При упоминании слова «Диала» Алагиров внезапно встал, тоже подошел к стенду и с любопытством склонился к экспонатам.
— А вот на этих черепках что? — Скуратов ткнул в артефакты, помеченные цифрами.
— Это литературные тексты на аккадском языке. Сборник пословиц. Вот здесь написано: «Ради похоти женился, проснувшись — развелся». А это, — Белкин указал на шесть табличек, помеченных номером 14, — юридический справочник. Среднеассирийские законы, где очень подробно разбираются уголовные нормы и различные виды наказаний...
— За какие же преступления? — заинтересовалась Катя.
— За убийство, за кражу скота. А здесь, — Белкин кивнул на терракотовый квадратик древней глины, испещренный клинописью, — перечень уголовных наказаний за мужеложство.

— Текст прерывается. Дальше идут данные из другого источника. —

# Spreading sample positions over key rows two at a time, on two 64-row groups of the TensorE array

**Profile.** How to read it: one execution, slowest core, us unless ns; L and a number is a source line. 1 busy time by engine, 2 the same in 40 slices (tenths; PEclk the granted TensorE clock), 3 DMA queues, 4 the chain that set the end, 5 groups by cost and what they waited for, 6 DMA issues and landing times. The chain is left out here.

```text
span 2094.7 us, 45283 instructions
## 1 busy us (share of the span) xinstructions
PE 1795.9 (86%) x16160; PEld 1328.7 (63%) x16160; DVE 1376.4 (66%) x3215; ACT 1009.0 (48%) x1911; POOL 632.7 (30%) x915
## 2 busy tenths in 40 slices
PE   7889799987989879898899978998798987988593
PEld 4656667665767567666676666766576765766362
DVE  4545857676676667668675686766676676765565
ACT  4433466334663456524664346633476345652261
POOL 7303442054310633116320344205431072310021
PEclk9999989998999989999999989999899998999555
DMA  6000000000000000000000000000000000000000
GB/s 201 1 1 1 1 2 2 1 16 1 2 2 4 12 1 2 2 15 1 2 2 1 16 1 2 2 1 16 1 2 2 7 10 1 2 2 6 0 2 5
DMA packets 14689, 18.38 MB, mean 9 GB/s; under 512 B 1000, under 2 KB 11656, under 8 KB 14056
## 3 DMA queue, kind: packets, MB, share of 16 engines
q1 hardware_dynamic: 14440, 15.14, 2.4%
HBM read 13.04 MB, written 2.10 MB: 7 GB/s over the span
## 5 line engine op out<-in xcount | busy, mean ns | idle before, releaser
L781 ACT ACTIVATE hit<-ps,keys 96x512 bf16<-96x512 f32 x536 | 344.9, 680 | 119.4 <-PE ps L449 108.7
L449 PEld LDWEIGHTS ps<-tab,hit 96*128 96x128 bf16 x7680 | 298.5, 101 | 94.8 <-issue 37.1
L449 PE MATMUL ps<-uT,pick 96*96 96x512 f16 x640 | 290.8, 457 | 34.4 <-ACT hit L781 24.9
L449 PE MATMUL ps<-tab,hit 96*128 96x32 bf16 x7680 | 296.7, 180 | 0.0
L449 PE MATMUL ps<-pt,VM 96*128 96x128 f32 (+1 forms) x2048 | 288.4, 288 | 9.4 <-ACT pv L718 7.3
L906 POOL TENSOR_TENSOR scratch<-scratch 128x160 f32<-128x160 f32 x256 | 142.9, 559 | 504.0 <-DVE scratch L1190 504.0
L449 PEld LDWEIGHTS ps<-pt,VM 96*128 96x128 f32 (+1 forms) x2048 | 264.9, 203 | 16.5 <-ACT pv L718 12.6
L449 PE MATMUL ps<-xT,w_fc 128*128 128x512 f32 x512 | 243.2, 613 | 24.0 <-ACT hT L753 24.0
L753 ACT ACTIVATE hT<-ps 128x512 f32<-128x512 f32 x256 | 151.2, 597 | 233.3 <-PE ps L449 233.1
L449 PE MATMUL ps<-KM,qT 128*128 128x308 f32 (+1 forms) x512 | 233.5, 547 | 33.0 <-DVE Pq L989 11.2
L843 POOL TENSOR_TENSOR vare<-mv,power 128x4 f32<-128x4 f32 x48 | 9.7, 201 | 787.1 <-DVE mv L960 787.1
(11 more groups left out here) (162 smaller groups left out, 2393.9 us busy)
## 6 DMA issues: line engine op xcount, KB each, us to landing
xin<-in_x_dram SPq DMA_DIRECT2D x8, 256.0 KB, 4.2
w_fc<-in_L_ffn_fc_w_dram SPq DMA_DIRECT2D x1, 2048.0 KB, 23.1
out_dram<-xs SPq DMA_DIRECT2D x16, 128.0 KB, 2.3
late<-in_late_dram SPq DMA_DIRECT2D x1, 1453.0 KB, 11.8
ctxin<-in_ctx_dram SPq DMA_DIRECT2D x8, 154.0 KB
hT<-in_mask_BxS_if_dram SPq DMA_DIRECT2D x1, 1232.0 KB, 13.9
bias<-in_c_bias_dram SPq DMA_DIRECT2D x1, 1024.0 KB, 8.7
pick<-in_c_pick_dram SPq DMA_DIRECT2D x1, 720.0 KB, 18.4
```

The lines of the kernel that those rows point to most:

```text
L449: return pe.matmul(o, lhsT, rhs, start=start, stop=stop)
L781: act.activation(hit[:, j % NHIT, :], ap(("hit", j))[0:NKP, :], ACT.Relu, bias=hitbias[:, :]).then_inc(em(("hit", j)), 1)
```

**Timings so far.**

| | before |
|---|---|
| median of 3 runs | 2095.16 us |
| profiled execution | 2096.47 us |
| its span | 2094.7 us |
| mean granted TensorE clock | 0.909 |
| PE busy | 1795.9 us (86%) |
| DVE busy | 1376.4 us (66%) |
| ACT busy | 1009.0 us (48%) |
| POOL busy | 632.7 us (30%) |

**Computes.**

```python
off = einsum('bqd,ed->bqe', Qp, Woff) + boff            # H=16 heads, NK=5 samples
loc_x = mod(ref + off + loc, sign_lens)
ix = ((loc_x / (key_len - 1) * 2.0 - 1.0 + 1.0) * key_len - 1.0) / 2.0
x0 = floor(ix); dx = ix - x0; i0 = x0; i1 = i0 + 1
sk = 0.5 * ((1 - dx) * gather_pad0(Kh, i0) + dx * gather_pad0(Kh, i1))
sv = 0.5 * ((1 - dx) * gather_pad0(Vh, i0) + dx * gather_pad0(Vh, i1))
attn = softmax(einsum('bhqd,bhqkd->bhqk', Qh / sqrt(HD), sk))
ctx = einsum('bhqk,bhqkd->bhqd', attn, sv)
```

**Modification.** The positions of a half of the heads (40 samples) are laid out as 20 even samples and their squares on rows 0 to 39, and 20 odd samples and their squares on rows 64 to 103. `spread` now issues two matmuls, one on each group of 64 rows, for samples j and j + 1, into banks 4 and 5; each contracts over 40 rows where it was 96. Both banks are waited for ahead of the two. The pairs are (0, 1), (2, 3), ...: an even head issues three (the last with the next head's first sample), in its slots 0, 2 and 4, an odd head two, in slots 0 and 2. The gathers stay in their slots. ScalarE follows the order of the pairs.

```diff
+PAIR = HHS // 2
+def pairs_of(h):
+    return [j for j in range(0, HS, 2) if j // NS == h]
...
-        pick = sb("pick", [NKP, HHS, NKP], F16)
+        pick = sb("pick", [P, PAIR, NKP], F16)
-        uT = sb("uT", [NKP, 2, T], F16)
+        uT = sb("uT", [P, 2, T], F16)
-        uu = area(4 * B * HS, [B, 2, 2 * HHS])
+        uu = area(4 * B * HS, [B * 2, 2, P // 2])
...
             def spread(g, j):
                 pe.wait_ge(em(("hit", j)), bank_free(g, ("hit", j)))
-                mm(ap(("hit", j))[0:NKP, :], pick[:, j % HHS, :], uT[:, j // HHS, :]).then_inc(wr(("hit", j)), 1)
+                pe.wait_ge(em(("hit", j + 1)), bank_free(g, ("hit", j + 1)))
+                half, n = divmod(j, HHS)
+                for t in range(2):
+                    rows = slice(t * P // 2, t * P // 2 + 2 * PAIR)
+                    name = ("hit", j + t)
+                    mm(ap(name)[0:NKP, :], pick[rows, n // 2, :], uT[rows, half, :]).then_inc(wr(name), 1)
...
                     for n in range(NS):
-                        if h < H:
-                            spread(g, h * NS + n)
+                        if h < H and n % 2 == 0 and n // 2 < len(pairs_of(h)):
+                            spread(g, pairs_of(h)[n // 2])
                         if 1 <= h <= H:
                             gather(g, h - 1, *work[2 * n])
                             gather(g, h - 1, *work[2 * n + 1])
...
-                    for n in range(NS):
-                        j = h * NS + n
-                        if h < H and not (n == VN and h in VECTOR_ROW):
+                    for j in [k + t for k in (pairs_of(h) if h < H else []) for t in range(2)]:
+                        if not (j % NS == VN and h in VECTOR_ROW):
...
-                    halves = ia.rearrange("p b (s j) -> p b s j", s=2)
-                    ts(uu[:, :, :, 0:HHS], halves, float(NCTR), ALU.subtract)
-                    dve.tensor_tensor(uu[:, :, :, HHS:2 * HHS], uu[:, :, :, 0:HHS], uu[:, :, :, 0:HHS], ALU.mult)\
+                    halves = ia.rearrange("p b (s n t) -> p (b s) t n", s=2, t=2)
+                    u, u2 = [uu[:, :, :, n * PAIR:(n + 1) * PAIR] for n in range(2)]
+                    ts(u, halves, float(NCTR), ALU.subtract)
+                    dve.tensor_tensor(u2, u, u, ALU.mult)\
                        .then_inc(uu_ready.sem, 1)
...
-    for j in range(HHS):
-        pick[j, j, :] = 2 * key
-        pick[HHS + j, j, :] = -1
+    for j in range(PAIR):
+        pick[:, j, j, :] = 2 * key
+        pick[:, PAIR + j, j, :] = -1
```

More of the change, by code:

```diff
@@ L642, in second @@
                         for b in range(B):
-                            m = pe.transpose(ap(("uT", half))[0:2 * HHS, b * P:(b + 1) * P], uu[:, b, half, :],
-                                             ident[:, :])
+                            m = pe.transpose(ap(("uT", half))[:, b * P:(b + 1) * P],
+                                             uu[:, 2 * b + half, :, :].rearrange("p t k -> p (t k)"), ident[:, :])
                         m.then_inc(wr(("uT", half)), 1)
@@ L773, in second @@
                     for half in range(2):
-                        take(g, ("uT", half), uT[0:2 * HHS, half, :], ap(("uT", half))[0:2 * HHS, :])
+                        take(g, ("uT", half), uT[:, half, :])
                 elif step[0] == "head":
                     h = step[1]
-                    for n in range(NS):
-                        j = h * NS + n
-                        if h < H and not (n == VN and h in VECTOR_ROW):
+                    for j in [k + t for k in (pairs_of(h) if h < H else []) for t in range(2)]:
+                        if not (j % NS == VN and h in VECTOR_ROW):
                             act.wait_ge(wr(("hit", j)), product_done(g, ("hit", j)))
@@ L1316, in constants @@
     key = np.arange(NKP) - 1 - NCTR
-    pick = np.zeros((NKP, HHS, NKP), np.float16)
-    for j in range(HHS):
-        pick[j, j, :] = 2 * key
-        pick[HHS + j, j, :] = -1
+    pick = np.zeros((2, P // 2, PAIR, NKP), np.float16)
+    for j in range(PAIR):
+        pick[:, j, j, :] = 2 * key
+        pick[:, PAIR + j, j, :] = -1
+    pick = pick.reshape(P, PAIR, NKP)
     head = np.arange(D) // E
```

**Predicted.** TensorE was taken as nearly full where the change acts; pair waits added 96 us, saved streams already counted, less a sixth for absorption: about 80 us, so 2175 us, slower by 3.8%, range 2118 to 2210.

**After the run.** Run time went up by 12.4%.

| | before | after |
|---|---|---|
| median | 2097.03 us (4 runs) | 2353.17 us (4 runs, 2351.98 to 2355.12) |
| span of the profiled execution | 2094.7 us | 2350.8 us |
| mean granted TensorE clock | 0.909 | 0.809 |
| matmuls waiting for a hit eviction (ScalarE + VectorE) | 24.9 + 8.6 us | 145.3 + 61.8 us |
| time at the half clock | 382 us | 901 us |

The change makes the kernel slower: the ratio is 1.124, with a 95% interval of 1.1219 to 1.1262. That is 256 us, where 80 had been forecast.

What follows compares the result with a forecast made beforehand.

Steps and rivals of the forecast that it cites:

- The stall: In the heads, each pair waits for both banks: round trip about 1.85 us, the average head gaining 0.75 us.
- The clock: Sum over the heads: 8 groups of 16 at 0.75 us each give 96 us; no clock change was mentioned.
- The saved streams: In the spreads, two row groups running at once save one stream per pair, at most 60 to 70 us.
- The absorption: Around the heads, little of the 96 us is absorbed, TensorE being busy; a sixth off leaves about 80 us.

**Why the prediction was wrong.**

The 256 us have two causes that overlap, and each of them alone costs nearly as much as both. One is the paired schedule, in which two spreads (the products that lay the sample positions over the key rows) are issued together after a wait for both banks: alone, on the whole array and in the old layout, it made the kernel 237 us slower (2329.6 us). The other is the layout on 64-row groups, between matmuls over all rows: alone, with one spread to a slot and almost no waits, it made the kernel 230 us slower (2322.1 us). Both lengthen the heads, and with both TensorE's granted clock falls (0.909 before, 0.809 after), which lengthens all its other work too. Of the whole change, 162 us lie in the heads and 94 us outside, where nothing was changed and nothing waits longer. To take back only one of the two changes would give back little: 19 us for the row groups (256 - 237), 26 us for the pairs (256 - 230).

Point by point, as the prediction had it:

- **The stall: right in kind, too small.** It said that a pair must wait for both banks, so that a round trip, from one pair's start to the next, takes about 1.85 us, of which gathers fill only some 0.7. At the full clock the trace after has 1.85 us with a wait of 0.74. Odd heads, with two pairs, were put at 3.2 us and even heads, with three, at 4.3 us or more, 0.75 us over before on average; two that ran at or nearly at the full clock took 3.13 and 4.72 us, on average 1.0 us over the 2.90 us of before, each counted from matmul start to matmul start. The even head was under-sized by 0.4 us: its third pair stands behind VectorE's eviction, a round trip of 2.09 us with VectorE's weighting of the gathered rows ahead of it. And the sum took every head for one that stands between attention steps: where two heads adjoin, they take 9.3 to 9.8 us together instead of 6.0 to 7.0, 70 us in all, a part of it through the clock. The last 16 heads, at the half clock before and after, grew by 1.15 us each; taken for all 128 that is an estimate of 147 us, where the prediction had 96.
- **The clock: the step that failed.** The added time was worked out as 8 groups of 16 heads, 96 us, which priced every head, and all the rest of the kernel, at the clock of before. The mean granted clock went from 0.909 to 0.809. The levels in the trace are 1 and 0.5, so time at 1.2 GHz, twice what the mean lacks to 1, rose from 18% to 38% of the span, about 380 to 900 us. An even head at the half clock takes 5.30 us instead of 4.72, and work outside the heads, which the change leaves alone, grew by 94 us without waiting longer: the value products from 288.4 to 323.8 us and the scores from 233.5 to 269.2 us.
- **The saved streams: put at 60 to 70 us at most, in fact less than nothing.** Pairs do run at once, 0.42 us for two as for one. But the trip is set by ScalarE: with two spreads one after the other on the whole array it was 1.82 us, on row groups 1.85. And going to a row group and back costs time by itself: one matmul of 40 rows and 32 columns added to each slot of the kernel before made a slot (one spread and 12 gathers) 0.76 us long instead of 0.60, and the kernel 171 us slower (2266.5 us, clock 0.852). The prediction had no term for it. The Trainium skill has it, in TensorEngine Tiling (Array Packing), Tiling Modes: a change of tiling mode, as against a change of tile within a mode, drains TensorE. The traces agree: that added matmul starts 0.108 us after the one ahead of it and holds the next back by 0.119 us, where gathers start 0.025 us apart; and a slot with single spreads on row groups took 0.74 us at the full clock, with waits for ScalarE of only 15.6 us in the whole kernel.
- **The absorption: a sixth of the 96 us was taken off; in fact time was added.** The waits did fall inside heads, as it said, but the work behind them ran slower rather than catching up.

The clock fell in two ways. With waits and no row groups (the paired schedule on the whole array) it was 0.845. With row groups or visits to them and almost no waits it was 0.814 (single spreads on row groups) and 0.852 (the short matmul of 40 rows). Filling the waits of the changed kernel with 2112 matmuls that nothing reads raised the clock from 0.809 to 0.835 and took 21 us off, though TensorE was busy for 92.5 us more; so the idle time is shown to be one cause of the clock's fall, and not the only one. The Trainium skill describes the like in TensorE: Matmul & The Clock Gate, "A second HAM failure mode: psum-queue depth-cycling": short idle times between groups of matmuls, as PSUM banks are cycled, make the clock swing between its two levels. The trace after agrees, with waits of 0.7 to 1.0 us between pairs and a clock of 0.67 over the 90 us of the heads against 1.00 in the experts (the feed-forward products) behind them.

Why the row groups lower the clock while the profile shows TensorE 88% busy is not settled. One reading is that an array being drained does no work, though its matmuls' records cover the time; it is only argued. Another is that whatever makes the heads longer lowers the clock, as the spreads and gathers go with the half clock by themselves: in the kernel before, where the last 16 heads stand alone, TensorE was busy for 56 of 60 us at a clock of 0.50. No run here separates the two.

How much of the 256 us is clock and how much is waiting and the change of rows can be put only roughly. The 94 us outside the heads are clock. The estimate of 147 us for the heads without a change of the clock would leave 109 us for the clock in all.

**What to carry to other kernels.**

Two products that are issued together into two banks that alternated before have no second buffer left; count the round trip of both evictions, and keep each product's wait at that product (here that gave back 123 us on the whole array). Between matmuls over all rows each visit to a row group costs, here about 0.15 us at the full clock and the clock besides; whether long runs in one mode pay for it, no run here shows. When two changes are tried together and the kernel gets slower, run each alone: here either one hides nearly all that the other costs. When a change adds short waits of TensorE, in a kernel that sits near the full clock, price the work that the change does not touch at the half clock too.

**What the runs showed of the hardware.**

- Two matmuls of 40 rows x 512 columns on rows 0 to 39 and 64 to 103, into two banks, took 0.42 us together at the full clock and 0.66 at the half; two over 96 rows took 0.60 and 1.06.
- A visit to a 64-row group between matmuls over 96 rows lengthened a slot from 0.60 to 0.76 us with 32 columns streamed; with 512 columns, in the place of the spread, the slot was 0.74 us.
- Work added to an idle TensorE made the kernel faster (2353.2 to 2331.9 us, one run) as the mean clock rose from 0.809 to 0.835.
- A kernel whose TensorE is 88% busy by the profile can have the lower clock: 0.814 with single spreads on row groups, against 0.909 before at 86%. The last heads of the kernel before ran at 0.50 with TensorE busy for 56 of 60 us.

— Восток, — Скуратов хмыкнул. — Как там в Библии насчет Содома? Искали его, насколько мне известно, не только в Палестине, но и в Ассирии, и в окрестностях Ашурра, и в Вавилоне — блудница вавилонская... Мда, Восток... А хотите, расскажу случай, что произошел со мной в Стамбуле несколько лет назад? Я в Турции работал в одной нашей совместной фирме. Персонал был смешанный — наши и турки. Приняли мы в штат выпускника тамошнего столичного коммерческого колледжа — менеджер по связям. Парень двадцати двух лет. Но они там на юге, как виноград, рано созревают... И как-то он ко мне сразу расположился вроде бы от души. Знаете, Катя, — Скуратов вдруг резко обернулся к молчавшей Кате. — Я вообще-то не очень легко схожусь с людьми. А тут — то ли молод я был, то ли... В общем, подружились мы с ним. Работы полно было, но и выходные, конечно, случались. Он мне Анкару как гид показывал, Стамбул — к друзьям возил, с семьей познакомил своей. Потом как-то в Стамбуле в выходной однажды в баре засиделись. Ну, молодые мужики, женщина нужна... Не то чтобы бардак какой, а так, для разрядки простой. — Он кашлянул. — Я тогда не такой еще боров был. — Он снова глянул на Катю, потом на Янину Мелеску. — Ну и вкусил, в общем, под завязку константинопольского рахат-лукума. А утром в офис приехал. Смотрю, Амир — парня Амиром звали — уже там, у кофеварки нашей. Кофе, говорит, сварил горячий. Не хочешь? Я отвечаю: спасибо, отлично. Еще потрепаться хотел с ним, рассказать о приключении. А тут телефонный звонок мне. Случайно, выходя, в дверях оглянулся — вижу, а он мне из коробочки махонькой что-то в кофе сыпанул...
Катя напряженно смотрела на Скуратова. — И что же это было? — спросил Белкин. Он тоже внимательно слушал эту неожиданную исповедь.
— Мышьяк.
— Ты хочешь сказать — турок хотел тебя отравить?!
— За что? — воскликнула Катя.
— Приревновал. — Скуратов как-то нехорошо, двусмысленно хмыкнул. — Жестоко, брутально. Я-то, наивняк, славянская душа, думал, мы с ним простые корешки... Отец его в социал-демократах числился, семья просоветски-пророссийски настроена... А Амиру не русско-турецкая дружба от меня потребна была. Восток! Блистательная Порта. Наши-то вон сейчас в Анталию косяками, как сельди, прут, и мужики, и бабы к Мраморному морю на золотой песочек. А плохо себе представляют, куда, в общем-то, они едут, на какой такой рахат-лукум.
— И где же этот ревнивец мышьяк-то достал? — спросил Белкин.
— В Стамбуле на восточном базаре. Бханг [2]
. — Скуратов усмехнулся. — Дело мы, конечно, замяли. Никакой полиции, только наших в консульстве предупредили. Амира со службы вышибли. Несколько дней он возле офиса нашего околачивался на своем мотоцикле. Он же рокер был в свободное от работы время. Рокер на красной «Ямахе». И в глаза мне все заглядывал, как пес...Яна зашелестела рулонами ватмана. На Скуратова она не смотрела.